Best new ‘everything else’ music

Natalie Merchant — Leave Your Sleep: Natalie Merchant (of 10,000 Maniacs and Tigerlily fame) returns with a double CD of self-penned musical settings of famous and not-so-famous poetry written by, or for, children through the ages. It took her 6+ years of work, and the cover booklet is a beautiful bound book in which she tells each author’s story. The music is wonderfully wacky, entertaining and poignant. If I had to pick one ‘everything else’ disc to be my album of the year, this would have to be it.

Natacha Atlas — Mounqaliba: For going on 20 years, Natacha Atlas has merged sounds of the Middle East with Western electronica. This CD, and the previous one, are a slight return to more traditional Arabic music. Interspersed with spoken word academic and/or political commentary, Mounqualiba is a postmodern masterwork. Note, though, that if you don’t already have some sort of appreciation (or at least inclination) for this kind of music, this record may not be the best starting point.

Peter Gabriel — Scratch My Back: Original Teabowl review here.

Bedouin Soundclash — Light the Horizon: I’ve loved at least the last two of Bedouin Soundclash’s three records prior to this. They’re an intelligent reggae/ska/pop band from Kingston, Ont. who forge very much their own path with a highly melodic, folky blend that should appeal to hippies, hipsters and aging punks alike.
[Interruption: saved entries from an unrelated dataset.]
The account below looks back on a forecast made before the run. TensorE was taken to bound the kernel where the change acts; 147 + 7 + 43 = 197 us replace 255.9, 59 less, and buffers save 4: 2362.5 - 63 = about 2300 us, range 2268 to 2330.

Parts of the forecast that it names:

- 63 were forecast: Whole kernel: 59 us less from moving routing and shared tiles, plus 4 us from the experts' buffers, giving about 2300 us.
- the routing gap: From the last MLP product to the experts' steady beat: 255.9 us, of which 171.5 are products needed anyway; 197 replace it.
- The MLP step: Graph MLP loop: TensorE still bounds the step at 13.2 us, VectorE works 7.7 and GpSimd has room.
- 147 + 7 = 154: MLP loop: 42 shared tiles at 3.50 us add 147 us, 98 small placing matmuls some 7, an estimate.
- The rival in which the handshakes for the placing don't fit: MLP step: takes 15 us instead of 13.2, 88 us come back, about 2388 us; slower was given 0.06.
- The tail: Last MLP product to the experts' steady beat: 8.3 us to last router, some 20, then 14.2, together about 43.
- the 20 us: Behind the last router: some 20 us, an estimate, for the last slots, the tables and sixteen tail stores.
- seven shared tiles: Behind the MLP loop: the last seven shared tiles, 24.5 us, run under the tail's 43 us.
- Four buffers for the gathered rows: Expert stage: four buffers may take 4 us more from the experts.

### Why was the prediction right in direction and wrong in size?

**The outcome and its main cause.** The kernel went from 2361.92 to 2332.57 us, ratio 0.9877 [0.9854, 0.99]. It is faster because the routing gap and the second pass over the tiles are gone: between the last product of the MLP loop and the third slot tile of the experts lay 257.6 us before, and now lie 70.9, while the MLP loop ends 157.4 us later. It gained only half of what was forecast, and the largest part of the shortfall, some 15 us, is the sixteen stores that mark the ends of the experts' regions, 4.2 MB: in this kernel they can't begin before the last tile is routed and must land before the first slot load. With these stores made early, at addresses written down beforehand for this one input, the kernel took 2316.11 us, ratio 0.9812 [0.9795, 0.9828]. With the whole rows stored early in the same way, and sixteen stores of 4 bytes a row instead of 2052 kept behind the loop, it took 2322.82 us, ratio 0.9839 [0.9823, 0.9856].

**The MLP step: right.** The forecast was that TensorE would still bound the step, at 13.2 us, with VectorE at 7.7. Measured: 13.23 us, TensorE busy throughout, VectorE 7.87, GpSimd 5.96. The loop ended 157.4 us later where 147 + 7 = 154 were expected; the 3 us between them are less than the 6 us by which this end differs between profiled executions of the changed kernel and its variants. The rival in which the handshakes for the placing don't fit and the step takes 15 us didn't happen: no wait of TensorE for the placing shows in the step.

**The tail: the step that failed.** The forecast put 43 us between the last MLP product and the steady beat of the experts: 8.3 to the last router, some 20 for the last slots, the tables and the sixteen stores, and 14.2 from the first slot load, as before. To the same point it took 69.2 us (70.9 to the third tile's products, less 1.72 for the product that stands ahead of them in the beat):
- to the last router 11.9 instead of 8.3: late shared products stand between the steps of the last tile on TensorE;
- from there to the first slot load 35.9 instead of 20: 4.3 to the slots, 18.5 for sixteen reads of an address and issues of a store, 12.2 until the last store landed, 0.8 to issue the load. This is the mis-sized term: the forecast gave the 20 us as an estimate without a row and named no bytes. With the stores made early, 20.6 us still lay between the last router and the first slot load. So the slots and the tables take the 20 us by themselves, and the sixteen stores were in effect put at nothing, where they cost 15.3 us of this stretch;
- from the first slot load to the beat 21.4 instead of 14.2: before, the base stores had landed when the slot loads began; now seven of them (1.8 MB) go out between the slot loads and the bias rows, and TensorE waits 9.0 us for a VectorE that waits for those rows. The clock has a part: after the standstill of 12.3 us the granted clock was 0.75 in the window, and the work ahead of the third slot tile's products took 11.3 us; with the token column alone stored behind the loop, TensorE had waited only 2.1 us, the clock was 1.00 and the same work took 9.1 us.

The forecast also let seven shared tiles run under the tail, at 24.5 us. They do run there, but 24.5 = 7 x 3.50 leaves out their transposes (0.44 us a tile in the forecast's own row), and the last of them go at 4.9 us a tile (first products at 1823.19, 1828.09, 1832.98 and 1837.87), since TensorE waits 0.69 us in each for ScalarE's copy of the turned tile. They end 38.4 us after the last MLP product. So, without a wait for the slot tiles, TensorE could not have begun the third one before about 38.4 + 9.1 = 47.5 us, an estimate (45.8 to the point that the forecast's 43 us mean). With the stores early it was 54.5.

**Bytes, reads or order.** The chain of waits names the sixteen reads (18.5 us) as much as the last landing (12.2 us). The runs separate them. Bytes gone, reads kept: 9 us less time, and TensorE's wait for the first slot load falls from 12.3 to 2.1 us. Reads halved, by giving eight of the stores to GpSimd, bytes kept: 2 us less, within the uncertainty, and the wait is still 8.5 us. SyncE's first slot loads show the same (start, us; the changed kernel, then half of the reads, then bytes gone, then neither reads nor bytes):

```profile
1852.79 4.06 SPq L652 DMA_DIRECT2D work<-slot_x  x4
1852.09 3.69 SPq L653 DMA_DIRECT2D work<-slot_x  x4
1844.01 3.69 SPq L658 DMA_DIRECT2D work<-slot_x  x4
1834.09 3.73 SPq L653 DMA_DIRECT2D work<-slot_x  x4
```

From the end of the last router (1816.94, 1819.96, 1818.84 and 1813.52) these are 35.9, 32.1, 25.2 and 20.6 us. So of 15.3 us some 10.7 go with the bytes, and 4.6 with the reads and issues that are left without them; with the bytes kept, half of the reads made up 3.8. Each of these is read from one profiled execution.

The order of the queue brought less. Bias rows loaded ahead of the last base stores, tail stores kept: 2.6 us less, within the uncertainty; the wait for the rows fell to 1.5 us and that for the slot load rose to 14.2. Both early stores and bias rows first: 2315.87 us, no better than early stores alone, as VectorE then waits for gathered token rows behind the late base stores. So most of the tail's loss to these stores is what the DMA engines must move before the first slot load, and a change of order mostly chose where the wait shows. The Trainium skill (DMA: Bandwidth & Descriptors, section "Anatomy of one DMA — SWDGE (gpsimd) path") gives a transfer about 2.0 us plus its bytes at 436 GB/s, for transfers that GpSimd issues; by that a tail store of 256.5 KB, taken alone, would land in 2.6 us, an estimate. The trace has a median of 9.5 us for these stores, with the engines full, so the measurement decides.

Brilliant songwriting, and also an immensely concise record at roughly 35 minutes (though some would call that an EP).

Black Dub — Black Dub: Daniel Lanois’ latest project achieves a great, dense sound with all the trademark Lanois elements, and Trixie Whitley is a very good white soul singer. I think the critics were somewhat divided about this, but I think it reveals its depths the more you listen to it. It’s not stylistically related to anything au courant and may thus be a bit of a navel-gazing album. You’ve been warned.

Elvis Costello — National Ransom: An outstanding return to form, this time featuring members of both the Imposters and the previous CD’s more country-tinged backing band. Costello’s songcraft is like nobody else’s — from the uniformly literate lyrics to the sophisticated harmonies. He no longer tries on genres, he authentically inhabits them. I had not expected to actually like this as much as I do, having been ambivalent about Elvis Costello for most of my adult life. I’m glad he’s done (for the time being) with jazz standards.

Food — Quiet Inlet: Original Teabowl review here.

Johnny Cash — American VI: Ain’t No Grave: There really ain’t no grave for Johnny Cash; he keeps releasing new records. This one — like the rest of the Rick Rubin produced ‘American’ series — is nothing short of astonishing. If you’re not familiar with Cash’s last records, you owe it to yourself to explore them, regardless of what you think you think of him.

Keith Jarrett & Charlie Haden — Jasmine: A beautiful, quiet accomplishment. Jarrett and Haden play jazz standards in a minimal setting, bringing their combined experience to bear on the material. This is very much a ‘late night’ record that requires focused listening to be fully appreciated. Then again, it could also just be really great background music to a dinner party.

Edgar Knecht — Good Morning Lilofee: A German piano trio re-imagines German folk songs as jazz standards. Wildly imaginative even if you’re not familiar with the source material (you can always look it up on Youtube). Stylistically related to trios like E.S.T. and some of the other Scandinavian groups, Knecht does very much his own thing and succeeds spectacularly. The top notes of folk here make this CD sound similar to some of Tord Gustavsen’s trio records on ECM.

And with that, I wish each and every one of my readers happy holidays, a wonderful Christmas and a prosperous start to the New Year.